Reporting Analytics using AWS Quicksight | Lambda CSV -> Parquet
This is the story of building data late and new reporting platform using AWS Quicksight.
There are very good articles on AWS to build reporting platform. I won’t be repeating them here.
Ref: https://docs.aws.amazon.com/lake-formation/latest/dg/what-is-lake-formation.html
Situation
Our current ‘very expensive’ platform had limited flexibility and required subject matter expertise on the platform to build reporting.
Task
We were in search of new reporting and analytics platform. The platform was supposed to be highly flexible and scalable, cost effective, easy to develop and use data visualization.
Action
I zeroed on AWS Quicksight given its cost model (Enterprise), flexibility and SPICE capacity approach was rightly mapping to our requirements.
Challenges:
- ETL from various data sources
One of the main challenge was to build the data lake using the data coming from on-premise data sources (such as SQL Server, Mainframe, Oracle DB, file systems, application APIs etc.) and external data sources (such as Workday, Azure SQL, Jira etc.)
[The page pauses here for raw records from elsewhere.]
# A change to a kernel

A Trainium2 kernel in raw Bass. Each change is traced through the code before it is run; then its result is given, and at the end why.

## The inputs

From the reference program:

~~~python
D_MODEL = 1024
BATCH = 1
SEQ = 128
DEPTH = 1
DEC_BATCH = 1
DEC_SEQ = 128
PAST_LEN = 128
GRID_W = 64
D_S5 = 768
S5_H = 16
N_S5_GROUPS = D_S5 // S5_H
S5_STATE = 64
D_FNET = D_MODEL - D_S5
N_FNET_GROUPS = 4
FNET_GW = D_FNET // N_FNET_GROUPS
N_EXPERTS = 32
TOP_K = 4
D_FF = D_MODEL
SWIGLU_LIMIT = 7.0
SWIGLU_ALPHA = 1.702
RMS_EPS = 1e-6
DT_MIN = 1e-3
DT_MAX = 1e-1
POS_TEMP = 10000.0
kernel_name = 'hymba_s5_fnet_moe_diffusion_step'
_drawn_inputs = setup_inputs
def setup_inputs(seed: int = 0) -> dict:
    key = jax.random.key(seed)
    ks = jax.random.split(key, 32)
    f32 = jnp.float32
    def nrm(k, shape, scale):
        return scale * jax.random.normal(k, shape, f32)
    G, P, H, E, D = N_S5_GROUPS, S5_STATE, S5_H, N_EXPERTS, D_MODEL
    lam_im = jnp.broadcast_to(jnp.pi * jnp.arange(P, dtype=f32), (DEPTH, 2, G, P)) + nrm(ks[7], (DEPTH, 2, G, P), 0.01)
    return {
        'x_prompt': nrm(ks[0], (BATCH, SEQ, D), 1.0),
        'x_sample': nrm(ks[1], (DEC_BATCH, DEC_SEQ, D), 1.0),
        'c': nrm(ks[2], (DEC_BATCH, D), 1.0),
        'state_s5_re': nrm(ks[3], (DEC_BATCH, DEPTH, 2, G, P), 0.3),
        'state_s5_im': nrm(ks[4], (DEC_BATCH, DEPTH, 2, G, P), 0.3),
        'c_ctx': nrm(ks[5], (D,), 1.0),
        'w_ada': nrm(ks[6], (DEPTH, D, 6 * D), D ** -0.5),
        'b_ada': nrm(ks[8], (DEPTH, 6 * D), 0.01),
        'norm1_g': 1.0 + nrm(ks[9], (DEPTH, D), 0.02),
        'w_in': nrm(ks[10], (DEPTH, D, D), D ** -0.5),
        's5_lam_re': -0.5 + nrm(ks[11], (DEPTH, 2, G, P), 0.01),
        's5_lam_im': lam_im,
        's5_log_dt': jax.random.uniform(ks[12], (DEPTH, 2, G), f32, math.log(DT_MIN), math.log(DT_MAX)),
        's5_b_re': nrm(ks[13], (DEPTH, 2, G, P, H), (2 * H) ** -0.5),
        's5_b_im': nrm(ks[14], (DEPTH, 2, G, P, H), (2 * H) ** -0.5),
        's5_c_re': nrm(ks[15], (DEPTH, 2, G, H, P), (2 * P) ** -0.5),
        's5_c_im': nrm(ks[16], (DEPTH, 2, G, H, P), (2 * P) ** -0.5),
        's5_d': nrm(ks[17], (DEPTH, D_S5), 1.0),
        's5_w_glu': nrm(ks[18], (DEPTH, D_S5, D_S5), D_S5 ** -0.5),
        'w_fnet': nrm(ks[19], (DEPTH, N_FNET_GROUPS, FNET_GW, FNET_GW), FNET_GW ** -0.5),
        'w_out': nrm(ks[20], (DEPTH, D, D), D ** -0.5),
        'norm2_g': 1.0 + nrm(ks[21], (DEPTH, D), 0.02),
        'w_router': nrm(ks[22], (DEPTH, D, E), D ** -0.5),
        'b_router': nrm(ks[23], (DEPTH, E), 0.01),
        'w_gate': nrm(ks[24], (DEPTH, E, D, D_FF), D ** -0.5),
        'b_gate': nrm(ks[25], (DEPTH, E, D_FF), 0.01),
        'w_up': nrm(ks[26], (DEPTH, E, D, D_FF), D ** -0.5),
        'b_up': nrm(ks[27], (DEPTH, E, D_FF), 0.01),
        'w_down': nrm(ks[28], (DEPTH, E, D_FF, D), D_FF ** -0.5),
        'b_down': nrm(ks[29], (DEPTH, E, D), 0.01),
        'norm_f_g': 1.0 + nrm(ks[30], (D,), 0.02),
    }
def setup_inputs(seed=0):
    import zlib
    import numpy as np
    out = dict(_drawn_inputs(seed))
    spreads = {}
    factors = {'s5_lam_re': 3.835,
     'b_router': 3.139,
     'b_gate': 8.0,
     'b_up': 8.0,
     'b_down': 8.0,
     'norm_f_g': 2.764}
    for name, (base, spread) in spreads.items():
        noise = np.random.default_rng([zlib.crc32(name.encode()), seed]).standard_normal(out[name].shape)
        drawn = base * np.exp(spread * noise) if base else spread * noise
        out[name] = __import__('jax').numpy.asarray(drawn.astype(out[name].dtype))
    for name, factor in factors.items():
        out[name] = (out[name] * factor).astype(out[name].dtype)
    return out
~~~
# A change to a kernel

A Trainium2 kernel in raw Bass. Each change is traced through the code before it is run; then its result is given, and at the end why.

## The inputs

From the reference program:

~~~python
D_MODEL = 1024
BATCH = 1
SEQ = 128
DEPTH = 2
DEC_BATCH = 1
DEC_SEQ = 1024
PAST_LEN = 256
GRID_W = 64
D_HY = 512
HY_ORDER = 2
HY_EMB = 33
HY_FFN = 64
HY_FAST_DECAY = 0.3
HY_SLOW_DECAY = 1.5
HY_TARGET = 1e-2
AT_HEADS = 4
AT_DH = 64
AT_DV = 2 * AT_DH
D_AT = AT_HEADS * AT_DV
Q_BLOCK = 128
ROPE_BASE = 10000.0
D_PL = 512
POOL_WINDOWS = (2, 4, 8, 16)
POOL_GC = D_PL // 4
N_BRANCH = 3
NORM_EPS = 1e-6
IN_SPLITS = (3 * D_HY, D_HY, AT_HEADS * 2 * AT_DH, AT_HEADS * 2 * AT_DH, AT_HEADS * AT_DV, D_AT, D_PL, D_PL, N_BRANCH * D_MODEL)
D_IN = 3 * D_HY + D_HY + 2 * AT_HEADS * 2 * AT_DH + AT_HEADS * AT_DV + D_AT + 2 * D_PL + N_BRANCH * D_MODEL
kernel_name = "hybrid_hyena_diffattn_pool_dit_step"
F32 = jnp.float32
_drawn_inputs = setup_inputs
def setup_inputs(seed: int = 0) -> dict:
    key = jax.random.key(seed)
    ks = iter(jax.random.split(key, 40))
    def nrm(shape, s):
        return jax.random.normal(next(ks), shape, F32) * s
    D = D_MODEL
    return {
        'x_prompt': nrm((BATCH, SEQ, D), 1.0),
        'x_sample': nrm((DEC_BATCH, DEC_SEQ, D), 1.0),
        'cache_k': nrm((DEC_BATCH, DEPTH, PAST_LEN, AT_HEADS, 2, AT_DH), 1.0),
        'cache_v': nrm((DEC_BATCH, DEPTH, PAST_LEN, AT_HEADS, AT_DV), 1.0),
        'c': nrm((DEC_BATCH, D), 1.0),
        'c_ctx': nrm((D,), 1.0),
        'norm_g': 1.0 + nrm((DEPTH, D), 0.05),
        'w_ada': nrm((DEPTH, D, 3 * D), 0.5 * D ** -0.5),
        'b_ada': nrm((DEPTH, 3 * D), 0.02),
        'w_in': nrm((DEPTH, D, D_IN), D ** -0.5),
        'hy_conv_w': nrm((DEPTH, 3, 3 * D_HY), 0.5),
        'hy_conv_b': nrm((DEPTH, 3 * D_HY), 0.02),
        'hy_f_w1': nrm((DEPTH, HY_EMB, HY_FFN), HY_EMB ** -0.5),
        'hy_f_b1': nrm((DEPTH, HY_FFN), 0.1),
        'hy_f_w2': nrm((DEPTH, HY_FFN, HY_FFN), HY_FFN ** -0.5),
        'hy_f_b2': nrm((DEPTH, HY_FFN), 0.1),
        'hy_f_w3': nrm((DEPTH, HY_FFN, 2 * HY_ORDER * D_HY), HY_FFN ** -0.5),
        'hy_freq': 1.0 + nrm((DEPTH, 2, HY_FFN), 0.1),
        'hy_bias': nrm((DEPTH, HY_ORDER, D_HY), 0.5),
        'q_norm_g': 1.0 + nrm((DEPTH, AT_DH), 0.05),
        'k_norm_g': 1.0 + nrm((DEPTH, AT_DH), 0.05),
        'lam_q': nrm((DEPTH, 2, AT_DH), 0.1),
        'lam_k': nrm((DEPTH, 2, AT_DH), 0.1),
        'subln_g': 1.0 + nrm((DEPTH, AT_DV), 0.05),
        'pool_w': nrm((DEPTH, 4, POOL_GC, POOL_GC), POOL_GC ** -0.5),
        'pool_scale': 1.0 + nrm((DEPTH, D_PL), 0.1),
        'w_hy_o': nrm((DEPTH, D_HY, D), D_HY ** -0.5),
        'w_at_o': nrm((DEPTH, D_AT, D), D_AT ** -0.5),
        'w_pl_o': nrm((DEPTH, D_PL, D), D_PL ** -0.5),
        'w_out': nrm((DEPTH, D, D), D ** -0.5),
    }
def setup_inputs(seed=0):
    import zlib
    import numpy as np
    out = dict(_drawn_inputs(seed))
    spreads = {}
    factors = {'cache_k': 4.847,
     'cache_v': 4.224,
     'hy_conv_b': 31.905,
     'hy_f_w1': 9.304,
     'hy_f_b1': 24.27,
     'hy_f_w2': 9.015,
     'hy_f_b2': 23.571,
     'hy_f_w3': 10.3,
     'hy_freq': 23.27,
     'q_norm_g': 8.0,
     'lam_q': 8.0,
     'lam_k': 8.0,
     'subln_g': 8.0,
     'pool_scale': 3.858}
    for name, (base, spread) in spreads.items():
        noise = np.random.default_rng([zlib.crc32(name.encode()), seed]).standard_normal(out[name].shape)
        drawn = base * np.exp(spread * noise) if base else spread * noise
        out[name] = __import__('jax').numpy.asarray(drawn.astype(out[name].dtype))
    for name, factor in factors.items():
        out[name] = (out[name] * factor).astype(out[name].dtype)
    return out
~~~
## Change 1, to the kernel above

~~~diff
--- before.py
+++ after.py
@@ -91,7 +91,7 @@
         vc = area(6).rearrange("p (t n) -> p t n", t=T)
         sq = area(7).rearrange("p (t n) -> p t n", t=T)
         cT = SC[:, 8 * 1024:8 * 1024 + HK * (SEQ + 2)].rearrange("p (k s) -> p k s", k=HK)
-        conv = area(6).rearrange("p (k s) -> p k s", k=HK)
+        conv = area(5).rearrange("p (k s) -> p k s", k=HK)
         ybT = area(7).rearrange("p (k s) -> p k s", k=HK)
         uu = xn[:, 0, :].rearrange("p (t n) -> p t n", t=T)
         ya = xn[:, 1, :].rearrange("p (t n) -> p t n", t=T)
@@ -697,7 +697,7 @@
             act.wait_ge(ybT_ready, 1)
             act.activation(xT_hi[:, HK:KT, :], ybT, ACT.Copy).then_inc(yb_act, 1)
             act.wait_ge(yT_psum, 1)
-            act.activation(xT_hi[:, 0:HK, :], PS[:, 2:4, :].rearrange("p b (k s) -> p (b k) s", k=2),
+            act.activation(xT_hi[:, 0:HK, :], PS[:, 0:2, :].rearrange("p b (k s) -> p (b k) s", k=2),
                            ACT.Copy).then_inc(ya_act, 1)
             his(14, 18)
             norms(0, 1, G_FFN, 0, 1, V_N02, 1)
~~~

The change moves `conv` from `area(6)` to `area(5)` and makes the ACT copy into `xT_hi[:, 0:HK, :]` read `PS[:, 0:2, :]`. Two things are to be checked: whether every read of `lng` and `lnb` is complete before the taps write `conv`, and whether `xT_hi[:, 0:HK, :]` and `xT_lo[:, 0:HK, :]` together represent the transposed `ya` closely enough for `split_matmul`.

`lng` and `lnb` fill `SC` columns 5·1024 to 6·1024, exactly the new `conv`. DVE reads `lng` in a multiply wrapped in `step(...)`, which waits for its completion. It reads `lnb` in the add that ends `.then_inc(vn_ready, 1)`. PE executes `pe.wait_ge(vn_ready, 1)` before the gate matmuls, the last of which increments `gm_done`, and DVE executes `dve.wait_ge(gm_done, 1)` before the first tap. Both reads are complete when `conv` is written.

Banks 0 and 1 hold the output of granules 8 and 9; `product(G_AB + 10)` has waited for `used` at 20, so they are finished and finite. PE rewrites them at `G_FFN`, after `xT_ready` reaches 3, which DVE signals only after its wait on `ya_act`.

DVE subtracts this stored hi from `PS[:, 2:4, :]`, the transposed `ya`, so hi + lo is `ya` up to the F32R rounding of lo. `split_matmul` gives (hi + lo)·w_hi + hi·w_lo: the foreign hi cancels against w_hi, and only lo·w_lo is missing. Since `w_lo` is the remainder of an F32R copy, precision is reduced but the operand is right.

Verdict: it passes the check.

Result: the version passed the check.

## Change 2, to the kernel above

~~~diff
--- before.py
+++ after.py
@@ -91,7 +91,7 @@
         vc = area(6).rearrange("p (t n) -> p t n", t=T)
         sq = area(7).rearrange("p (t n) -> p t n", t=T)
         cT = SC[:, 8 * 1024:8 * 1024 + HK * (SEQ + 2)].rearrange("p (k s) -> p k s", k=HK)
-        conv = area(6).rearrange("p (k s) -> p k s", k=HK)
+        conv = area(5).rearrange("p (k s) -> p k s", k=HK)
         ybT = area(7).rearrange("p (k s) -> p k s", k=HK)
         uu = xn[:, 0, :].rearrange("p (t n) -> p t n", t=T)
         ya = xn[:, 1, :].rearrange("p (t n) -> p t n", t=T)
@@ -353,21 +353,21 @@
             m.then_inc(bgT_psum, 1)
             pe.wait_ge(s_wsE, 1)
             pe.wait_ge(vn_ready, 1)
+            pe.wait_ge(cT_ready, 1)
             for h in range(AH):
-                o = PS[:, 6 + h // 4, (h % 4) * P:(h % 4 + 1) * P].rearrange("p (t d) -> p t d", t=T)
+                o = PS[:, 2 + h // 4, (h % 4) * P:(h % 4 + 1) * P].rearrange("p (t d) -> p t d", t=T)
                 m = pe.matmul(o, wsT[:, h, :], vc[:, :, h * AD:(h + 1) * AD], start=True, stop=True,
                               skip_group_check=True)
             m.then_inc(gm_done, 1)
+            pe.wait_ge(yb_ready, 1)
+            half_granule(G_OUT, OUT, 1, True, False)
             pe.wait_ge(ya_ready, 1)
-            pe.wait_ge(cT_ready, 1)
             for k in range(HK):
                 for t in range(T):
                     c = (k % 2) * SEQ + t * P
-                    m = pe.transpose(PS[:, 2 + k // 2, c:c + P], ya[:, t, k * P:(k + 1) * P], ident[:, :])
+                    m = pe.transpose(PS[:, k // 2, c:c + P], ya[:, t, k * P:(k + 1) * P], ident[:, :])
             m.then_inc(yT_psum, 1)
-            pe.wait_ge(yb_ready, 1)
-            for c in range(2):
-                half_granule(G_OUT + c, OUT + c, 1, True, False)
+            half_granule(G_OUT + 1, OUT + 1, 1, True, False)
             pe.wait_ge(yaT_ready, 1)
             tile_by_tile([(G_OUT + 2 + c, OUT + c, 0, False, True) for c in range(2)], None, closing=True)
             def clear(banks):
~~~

I chose Apache Airflow as an ETL orchestration platform. Mainly because we were already building ETL jobs in python and Airflow is super easy to maintain.
2. Converting CSV to parquet was ideal scenario since we were going to use Athena for querying the data lake (we started with direct ingestion of CSVs in QS SPICE, but it quickly became unmanageable)
We separated data lake ingestion from generating Parquet formatted files (used for Athena queries). This was done mainly because the CSV files in S3 were shared with other applications in our Data lake eco-system.
I have configured Lambda trigger to S3 for converting CSV files to Parquet and place them in a separate S3 bucket used for Reporting and analytics
Why not Glue Jobs?
Glue jobs basically do a transformation from CSV based table to Parquet. I don’t wanted to create CSV tables
Glue Jobs need to be added into Glue Workflow for trigger, where it has limit as how many jobs we can trigger for an event. This was a limitation as with Lambda we should create Parquets as they arrived.
Glue Jobs when converted from CSV to Parquet, doesn’t do a good job with replacing existing Parquet files thus corrupting the dataset.